**Dataset excerpts:**

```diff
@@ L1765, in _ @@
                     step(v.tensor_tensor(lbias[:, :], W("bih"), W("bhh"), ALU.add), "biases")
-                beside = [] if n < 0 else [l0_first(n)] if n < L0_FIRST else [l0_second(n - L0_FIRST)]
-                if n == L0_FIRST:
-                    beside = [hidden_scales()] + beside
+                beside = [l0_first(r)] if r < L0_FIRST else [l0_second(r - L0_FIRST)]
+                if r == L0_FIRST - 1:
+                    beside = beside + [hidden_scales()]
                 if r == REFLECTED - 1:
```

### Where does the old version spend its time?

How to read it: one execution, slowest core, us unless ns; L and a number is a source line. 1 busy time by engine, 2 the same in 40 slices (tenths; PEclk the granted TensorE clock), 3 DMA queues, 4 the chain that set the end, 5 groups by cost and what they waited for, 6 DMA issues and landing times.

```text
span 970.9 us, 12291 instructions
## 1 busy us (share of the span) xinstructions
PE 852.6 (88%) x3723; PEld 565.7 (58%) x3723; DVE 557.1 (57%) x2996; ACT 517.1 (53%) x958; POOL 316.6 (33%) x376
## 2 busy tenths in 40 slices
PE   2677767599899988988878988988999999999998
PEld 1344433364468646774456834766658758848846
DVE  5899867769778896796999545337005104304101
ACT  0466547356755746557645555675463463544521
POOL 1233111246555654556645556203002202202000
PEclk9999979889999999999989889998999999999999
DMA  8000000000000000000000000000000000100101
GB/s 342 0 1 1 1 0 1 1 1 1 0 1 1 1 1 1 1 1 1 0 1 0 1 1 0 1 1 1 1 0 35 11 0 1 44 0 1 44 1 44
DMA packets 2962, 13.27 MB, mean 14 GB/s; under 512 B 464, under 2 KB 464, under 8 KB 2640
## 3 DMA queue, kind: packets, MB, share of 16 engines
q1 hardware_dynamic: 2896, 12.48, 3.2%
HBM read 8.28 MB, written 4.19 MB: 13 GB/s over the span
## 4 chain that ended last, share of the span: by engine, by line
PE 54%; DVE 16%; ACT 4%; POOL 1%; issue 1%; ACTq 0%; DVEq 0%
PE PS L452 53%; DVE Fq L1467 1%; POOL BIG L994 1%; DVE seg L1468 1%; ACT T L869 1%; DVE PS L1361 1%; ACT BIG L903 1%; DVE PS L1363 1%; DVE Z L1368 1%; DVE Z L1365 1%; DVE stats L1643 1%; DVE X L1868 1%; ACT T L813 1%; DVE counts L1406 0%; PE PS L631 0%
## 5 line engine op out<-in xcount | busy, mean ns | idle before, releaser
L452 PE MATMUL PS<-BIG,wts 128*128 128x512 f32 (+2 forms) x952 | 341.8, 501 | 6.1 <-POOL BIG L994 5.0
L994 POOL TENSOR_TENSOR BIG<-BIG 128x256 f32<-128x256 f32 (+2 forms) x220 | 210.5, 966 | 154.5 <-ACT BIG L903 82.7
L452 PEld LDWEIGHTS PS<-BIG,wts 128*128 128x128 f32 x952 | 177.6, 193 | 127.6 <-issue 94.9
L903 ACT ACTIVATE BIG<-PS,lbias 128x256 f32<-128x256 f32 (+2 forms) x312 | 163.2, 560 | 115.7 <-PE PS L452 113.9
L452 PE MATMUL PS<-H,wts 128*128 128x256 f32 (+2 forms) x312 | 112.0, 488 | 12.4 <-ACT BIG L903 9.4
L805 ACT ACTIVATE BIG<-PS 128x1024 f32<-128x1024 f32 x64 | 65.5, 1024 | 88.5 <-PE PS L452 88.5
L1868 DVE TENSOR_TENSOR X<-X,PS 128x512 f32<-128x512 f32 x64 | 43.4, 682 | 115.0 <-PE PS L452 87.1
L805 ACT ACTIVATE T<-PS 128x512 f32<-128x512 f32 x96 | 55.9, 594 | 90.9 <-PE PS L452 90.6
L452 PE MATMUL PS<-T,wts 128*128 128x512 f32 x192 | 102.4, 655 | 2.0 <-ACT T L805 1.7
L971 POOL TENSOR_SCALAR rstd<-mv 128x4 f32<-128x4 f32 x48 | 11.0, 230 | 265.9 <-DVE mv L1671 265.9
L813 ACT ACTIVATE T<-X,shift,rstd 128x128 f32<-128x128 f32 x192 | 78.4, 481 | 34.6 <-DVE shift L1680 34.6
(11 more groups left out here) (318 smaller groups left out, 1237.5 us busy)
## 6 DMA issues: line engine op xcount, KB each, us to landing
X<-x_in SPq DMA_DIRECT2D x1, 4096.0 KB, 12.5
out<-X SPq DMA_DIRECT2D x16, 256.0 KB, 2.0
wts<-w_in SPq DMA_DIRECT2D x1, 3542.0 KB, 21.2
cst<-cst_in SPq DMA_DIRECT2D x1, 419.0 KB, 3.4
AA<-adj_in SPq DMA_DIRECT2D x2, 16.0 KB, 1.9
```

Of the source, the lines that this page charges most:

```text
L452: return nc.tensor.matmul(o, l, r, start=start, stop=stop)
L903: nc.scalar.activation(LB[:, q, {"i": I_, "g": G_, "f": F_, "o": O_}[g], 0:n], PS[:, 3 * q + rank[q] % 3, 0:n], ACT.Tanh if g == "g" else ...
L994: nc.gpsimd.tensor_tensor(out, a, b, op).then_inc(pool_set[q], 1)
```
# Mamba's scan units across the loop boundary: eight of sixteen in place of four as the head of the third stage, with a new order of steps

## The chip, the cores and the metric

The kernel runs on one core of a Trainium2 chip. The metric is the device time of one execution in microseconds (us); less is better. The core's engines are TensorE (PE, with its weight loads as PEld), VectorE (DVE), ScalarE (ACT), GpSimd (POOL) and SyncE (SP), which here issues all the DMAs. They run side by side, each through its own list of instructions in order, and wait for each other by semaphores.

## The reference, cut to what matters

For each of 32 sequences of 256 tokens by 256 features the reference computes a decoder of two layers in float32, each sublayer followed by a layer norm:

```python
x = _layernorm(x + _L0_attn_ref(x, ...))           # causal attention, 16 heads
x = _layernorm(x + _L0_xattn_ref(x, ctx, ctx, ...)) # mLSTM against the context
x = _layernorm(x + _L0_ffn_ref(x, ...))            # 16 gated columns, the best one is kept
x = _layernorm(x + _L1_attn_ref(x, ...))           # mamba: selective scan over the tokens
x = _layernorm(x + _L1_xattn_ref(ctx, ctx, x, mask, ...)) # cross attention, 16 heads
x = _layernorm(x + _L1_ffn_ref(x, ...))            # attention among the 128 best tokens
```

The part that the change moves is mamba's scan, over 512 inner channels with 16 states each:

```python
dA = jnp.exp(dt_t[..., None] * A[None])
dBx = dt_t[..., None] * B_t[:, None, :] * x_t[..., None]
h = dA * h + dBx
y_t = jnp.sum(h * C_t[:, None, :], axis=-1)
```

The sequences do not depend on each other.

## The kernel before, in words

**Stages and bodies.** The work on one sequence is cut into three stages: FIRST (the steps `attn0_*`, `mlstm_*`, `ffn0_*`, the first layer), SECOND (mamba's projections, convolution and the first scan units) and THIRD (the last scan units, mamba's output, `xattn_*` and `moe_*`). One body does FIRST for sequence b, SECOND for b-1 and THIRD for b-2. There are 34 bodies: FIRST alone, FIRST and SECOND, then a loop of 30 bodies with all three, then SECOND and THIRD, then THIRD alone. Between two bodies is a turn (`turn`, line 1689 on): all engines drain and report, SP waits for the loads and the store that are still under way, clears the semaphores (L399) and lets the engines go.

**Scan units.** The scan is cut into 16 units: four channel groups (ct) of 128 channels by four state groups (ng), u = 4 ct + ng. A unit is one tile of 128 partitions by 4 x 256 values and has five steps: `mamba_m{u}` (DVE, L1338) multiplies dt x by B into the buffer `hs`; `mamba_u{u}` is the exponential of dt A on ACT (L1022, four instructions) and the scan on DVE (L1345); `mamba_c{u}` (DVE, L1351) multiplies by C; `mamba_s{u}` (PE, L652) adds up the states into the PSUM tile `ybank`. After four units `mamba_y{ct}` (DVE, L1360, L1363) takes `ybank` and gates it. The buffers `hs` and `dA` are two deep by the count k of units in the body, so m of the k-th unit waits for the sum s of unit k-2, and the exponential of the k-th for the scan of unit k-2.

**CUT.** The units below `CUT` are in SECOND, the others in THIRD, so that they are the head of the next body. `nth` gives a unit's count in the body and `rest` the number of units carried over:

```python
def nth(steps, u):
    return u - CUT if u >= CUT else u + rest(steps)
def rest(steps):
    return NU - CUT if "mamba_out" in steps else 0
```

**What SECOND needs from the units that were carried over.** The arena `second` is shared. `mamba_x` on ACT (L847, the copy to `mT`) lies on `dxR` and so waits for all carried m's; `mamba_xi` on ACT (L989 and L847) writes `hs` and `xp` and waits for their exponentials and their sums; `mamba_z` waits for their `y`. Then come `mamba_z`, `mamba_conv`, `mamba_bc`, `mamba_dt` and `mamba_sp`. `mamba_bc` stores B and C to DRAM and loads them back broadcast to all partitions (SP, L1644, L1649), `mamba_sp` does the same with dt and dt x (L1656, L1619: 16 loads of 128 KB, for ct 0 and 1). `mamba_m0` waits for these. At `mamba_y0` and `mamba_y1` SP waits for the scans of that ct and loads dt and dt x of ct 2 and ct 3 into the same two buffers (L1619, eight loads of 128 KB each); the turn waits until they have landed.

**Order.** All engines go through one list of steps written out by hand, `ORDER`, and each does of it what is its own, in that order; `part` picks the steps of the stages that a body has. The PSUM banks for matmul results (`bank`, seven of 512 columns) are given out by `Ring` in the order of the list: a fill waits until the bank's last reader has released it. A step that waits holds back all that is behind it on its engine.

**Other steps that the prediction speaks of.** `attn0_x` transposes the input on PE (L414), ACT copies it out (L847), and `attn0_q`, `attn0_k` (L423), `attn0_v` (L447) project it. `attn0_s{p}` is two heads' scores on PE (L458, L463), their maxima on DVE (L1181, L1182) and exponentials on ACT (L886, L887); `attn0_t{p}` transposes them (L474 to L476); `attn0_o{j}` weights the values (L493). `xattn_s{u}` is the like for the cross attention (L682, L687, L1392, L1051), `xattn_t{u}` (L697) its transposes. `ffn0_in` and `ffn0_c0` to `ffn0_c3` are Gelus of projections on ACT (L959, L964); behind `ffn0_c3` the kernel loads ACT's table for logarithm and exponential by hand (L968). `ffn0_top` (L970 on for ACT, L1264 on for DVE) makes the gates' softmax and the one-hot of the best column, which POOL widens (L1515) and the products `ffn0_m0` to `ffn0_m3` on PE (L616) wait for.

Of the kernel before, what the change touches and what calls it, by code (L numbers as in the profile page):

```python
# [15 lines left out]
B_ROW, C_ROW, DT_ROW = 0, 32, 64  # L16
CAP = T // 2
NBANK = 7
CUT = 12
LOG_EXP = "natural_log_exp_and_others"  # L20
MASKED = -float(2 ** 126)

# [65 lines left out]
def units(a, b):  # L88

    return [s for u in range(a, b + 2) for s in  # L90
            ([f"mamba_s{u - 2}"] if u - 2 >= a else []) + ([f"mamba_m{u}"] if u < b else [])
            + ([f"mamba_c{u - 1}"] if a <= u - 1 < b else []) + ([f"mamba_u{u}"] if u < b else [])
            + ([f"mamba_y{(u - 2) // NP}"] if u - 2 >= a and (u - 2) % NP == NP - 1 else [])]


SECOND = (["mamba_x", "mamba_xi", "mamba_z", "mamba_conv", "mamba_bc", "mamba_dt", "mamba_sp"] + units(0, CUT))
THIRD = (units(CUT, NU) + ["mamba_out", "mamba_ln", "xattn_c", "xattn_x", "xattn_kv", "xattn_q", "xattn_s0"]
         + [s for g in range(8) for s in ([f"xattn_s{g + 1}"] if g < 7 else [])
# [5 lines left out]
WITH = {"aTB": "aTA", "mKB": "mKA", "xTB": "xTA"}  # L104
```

**Your assignment:**
Go through the material above, and wherever a line contains the string "range", return it.

**Answer to this task:**
    return [s for u in range(a, b + 2) for s in  # L90
         + [s for g in range(8) for s in ([f"xattn_s{g + 1}"] if g < 7 else [])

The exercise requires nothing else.